I hope you all have wonderful Thanksgivings. Blessings on all of you, I'm very thankful we've had a chance to connect.



2 comments:

Thumper said...

3 hours to heat up a pre-cooked turkey? I can cook one in less time that that (well, a 10-12 pounder...I've never done anything bigger than that.)

We're not going to see family this year, either. Instead, we're going to a movie and having dinner at Denny's. Instead of scrambling to cook and do all those dishes (which, SUPRISE, falls onto me) I can relax and enjoy ebing with the guys.

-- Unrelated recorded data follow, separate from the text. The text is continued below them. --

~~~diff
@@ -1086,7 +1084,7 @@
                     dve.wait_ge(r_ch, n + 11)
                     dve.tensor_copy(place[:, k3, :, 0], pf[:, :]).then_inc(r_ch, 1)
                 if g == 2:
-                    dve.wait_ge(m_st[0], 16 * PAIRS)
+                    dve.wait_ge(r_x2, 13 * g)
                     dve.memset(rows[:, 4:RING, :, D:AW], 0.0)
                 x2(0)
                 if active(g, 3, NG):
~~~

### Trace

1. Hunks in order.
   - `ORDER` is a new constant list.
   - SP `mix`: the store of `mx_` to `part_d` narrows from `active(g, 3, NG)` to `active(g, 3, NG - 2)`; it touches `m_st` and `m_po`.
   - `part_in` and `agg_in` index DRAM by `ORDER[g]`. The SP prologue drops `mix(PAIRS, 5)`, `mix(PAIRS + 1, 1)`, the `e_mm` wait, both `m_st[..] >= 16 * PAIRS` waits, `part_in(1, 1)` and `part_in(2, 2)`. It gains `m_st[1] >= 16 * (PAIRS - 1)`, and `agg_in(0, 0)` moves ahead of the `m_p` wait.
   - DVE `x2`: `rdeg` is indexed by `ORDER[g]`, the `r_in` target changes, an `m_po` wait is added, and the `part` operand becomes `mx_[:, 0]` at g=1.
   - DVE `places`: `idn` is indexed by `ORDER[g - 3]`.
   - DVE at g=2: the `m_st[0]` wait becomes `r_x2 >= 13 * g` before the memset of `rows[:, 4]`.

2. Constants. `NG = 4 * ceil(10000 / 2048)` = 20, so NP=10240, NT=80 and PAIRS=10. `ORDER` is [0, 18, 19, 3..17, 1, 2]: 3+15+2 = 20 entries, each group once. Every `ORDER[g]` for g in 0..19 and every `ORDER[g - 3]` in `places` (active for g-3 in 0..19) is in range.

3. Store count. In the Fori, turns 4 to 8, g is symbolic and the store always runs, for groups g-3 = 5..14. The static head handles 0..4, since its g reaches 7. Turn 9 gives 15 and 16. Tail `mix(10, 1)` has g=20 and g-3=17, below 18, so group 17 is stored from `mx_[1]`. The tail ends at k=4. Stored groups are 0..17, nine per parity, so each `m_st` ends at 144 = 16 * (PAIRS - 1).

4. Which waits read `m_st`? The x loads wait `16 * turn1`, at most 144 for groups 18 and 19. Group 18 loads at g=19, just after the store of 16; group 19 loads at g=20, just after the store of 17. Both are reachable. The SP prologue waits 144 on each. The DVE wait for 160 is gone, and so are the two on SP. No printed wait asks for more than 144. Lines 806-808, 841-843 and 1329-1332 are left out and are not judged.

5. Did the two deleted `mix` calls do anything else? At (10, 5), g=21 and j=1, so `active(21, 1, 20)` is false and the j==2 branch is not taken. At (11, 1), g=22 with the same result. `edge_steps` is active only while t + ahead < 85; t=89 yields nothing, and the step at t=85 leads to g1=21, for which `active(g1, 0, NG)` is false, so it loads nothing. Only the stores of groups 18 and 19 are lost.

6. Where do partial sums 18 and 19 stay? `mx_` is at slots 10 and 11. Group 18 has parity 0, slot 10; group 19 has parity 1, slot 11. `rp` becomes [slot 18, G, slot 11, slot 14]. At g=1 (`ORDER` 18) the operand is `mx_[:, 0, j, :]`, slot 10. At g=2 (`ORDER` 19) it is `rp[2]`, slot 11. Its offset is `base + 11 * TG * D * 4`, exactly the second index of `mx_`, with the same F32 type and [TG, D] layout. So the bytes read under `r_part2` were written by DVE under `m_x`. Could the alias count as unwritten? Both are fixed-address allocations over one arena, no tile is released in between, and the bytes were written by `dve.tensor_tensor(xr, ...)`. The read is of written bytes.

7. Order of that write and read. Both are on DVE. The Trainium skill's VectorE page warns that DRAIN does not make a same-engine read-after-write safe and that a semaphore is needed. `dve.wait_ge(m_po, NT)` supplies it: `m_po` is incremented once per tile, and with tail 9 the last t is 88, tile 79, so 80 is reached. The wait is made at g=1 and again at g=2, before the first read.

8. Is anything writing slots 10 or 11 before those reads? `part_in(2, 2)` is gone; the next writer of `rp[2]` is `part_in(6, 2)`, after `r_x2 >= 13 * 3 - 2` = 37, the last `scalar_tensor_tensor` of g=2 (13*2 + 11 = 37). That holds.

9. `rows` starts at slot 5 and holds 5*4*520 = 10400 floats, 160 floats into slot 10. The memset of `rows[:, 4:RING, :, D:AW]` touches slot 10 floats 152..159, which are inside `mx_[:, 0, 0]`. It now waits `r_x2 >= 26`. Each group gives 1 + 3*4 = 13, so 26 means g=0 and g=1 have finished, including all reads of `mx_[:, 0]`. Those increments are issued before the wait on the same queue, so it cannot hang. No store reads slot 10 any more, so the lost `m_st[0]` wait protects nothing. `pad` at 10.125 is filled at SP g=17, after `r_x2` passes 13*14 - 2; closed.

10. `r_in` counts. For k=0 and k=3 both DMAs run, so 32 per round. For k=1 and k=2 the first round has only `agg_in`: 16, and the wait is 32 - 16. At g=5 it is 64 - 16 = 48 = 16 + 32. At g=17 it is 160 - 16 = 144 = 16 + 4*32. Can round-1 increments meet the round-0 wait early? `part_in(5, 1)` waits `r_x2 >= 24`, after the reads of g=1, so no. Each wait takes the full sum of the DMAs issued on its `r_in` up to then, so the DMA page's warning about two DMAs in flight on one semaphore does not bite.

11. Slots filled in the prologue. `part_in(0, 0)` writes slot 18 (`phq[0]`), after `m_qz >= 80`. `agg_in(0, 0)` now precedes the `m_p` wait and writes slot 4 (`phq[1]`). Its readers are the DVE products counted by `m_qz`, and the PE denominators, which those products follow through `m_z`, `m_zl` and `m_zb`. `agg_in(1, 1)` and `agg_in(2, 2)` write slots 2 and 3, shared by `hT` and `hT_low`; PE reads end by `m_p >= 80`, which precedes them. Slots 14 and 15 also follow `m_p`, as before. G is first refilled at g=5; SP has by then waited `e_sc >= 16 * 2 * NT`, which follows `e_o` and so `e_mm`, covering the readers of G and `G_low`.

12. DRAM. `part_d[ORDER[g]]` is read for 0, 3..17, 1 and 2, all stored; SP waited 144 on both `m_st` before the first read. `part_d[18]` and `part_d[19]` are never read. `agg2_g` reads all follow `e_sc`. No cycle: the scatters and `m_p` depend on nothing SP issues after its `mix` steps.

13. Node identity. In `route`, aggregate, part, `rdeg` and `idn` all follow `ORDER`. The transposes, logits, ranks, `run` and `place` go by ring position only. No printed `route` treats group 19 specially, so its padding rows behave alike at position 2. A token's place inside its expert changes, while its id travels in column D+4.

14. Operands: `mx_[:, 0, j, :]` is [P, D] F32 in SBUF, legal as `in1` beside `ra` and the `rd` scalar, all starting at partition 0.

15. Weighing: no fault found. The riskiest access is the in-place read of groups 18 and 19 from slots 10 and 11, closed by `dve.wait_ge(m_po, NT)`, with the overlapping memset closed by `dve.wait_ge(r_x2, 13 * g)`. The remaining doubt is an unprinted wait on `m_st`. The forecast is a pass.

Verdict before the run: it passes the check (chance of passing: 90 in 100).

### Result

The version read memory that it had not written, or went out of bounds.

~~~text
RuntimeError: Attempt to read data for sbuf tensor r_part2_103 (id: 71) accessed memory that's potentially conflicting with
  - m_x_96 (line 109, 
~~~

The last couple years it was just the Spouse Thingy and I...I cooked and now I wonder WHY. I have a feeling this year will be much more enjoyable (for me, anyway!)

Happy Thanksigiving!

Esther Avila said...

Staying at home for a quiet Thanksgiving can be beautiful too. I know you'll think about family and miss them but you can also cherish what you have. I have always gone home for Thanksgiving (aka-mom's) but I remember one year when my daughter had just gotten over the chicken pox. Two sisters made such a stink about it (don't get them near my children) that we opted to not attend. We went to Sizzler's. It just wasn't the same. I would have rather been home -- just the three of us -- with a little turkey.
Happy Thanksgiving Dawno! I'm happy to see you're going through with TG dinner.